## INSTRUCTIONS FOR THE TASK:
Check every line of the entries that follow, and copy the ones containing "layernorm".

(Stored records)
- Opening Delimiter -

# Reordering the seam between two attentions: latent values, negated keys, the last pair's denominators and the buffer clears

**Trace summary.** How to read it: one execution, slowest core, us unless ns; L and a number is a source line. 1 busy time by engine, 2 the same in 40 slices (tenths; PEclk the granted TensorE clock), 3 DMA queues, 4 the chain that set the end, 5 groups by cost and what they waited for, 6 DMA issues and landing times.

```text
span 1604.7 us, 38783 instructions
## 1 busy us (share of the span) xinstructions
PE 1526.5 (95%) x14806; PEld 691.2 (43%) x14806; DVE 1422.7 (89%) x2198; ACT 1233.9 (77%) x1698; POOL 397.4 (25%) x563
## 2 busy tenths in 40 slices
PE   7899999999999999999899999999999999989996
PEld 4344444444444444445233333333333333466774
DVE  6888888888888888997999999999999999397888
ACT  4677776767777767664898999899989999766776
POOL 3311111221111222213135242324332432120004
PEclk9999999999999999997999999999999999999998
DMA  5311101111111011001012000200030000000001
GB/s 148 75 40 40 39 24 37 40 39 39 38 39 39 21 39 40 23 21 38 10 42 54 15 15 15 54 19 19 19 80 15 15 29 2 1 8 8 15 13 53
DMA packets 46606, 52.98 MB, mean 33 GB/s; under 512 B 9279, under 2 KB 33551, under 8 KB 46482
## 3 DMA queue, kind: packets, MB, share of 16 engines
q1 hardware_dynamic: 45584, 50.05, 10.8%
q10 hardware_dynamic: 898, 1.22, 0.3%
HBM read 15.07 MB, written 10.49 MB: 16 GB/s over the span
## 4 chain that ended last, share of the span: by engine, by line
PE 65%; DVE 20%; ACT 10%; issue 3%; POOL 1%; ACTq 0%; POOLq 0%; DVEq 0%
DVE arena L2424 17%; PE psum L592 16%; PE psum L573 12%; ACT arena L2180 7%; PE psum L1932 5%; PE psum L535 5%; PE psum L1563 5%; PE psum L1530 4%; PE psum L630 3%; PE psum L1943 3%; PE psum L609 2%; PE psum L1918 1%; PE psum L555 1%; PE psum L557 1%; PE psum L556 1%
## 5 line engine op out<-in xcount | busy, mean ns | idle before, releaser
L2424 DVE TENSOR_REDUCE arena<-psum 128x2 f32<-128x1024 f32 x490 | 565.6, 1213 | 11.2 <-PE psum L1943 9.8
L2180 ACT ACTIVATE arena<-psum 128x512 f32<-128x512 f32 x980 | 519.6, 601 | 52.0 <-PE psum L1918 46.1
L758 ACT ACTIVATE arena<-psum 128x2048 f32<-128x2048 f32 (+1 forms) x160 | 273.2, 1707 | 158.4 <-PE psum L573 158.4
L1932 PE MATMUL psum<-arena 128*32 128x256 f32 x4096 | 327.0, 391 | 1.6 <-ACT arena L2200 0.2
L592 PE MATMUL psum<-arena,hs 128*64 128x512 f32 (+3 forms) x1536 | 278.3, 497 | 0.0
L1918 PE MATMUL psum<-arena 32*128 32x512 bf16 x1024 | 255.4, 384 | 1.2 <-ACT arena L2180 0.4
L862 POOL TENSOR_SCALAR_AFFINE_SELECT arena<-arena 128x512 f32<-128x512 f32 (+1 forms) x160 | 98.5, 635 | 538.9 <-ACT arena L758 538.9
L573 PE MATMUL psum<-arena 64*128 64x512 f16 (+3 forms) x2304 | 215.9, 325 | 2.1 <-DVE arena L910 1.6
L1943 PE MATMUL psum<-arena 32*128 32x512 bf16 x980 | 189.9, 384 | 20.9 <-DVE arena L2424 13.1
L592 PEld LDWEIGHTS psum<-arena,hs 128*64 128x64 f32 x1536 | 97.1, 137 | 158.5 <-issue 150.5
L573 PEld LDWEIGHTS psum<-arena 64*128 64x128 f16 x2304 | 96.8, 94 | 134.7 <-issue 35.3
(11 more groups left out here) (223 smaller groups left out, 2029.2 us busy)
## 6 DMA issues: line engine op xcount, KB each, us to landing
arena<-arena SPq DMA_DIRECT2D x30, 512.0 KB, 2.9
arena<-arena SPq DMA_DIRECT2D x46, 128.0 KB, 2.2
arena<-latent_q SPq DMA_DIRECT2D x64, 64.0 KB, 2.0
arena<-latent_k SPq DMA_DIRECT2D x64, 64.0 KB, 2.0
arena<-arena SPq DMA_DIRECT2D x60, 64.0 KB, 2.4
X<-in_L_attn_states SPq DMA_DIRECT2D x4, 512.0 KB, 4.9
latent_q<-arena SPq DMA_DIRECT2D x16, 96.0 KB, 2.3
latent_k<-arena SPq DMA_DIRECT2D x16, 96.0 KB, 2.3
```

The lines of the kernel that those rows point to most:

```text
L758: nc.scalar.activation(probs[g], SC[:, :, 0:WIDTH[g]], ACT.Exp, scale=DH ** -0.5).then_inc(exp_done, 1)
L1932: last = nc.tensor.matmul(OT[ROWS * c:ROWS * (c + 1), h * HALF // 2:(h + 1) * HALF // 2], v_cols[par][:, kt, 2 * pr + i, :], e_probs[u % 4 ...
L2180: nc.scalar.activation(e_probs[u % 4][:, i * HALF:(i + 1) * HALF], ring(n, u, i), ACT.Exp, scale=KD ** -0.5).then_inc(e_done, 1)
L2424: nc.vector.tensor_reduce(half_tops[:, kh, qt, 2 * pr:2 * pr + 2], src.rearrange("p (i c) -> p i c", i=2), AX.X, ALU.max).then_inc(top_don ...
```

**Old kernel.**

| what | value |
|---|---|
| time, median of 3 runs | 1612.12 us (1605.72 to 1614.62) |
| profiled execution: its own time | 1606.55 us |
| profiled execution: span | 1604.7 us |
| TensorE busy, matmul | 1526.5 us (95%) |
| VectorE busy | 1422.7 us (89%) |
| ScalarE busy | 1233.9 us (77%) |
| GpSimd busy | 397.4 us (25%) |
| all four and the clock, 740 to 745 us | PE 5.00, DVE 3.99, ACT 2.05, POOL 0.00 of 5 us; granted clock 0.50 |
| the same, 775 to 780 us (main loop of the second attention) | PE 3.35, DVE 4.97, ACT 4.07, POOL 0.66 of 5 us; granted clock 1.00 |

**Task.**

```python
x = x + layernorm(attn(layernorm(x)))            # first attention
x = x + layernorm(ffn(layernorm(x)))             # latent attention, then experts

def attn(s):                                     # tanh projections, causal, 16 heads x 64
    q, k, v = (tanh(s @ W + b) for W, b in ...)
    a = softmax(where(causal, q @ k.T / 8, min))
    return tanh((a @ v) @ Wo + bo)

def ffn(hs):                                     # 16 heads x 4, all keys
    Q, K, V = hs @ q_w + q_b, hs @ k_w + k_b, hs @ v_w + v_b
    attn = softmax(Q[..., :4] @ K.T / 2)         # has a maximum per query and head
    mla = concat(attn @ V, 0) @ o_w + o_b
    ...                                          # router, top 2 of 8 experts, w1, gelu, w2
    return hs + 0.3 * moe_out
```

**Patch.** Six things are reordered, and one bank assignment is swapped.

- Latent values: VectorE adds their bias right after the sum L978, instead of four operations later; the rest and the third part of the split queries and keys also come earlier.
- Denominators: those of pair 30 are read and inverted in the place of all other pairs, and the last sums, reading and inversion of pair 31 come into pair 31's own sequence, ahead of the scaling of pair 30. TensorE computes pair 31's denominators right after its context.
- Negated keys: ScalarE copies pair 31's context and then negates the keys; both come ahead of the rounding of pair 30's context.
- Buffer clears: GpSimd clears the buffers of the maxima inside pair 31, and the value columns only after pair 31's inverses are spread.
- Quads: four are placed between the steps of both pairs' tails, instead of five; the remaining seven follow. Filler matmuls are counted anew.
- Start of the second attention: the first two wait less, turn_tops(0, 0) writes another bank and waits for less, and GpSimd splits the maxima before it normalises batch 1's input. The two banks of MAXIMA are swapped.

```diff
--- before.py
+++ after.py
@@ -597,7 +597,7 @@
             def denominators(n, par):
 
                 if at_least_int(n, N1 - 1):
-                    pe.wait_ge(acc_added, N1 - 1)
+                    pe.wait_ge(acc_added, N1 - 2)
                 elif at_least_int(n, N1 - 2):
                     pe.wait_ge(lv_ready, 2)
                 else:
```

- Closing Delimiter -
- Opening Delimiter -

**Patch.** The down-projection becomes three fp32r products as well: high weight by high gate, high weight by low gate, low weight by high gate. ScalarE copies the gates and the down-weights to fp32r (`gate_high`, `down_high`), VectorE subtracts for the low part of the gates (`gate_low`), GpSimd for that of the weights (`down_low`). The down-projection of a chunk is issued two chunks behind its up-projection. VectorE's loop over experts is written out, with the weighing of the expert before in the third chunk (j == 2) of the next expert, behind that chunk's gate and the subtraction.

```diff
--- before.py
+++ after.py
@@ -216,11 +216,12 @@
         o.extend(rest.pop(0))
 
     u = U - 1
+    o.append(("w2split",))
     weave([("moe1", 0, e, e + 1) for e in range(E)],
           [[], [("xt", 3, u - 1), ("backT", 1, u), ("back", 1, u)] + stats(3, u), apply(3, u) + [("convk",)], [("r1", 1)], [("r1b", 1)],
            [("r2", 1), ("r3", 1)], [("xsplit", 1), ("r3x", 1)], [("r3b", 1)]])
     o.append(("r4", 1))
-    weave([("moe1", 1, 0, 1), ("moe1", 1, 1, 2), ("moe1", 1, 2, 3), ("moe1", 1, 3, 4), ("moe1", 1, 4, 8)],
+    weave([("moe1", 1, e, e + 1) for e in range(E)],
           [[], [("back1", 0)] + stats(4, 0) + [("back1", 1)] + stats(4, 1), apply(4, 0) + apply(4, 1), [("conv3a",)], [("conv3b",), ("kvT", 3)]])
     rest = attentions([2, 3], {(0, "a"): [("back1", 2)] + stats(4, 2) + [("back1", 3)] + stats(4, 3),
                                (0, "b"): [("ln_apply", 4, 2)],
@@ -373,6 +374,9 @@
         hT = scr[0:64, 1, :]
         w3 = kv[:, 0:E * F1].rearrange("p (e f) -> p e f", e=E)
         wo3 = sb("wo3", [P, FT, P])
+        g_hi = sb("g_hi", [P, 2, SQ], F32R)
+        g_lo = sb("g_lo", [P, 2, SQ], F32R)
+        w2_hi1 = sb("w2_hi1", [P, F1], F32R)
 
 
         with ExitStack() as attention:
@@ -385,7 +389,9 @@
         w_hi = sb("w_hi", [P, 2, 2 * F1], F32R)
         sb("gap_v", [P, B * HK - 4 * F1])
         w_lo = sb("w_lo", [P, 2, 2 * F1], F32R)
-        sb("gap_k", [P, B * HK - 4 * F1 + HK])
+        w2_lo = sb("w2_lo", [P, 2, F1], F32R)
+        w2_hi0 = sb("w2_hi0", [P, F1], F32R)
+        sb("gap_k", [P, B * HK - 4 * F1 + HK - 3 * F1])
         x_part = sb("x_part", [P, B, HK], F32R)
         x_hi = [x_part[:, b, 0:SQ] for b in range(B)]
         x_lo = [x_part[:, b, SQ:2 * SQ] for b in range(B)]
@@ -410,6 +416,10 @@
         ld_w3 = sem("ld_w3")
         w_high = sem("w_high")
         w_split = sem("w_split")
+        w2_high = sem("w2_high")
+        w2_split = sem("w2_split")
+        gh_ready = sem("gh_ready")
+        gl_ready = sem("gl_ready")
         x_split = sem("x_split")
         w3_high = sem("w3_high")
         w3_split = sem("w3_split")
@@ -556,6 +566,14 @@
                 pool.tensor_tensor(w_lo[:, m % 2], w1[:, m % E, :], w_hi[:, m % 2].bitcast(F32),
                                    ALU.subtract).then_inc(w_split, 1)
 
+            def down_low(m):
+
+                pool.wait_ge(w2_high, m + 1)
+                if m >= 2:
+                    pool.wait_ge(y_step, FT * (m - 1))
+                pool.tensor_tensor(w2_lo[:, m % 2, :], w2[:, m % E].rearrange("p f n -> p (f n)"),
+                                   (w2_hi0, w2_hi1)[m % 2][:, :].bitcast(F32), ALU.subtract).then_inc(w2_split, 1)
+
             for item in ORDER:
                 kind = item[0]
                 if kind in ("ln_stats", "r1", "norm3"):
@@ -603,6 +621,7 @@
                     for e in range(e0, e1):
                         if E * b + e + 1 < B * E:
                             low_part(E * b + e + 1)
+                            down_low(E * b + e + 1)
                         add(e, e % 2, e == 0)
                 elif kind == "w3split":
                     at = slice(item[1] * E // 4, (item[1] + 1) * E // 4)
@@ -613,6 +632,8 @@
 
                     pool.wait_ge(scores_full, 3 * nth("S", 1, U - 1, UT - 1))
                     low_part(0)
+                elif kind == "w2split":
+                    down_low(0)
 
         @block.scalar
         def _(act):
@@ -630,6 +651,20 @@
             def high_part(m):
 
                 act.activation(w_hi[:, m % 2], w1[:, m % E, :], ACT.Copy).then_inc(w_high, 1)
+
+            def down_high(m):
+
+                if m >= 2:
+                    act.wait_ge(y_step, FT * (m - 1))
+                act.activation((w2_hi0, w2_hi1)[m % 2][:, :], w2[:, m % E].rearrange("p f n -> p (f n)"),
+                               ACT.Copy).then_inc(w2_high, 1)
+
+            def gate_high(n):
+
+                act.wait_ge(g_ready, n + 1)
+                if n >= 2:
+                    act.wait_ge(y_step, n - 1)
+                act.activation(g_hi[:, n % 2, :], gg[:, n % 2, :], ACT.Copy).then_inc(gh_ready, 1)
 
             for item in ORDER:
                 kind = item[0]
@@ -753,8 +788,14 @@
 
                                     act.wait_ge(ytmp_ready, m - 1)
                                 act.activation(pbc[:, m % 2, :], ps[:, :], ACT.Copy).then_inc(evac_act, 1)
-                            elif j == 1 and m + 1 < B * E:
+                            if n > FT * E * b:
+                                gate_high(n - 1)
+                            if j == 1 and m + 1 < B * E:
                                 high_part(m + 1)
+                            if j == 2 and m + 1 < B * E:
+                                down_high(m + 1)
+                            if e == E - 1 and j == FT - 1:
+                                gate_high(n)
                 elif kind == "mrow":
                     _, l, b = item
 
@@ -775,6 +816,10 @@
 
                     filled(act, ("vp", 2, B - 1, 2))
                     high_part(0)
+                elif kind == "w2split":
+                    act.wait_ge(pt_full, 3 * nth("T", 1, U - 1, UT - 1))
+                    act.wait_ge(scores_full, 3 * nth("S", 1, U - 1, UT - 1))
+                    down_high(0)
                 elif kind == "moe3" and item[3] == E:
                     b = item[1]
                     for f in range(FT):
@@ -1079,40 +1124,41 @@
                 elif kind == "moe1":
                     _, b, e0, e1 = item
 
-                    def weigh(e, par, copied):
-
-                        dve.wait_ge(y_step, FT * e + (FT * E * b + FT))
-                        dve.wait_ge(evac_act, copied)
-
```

- Closing Delimiter -

## EXERCISE RESULT:
x = x + layernorm(attn(layernorm(x)))            # first attention
x = x + layernorm(ffn(layernorm(x)))             # latent attention, then experts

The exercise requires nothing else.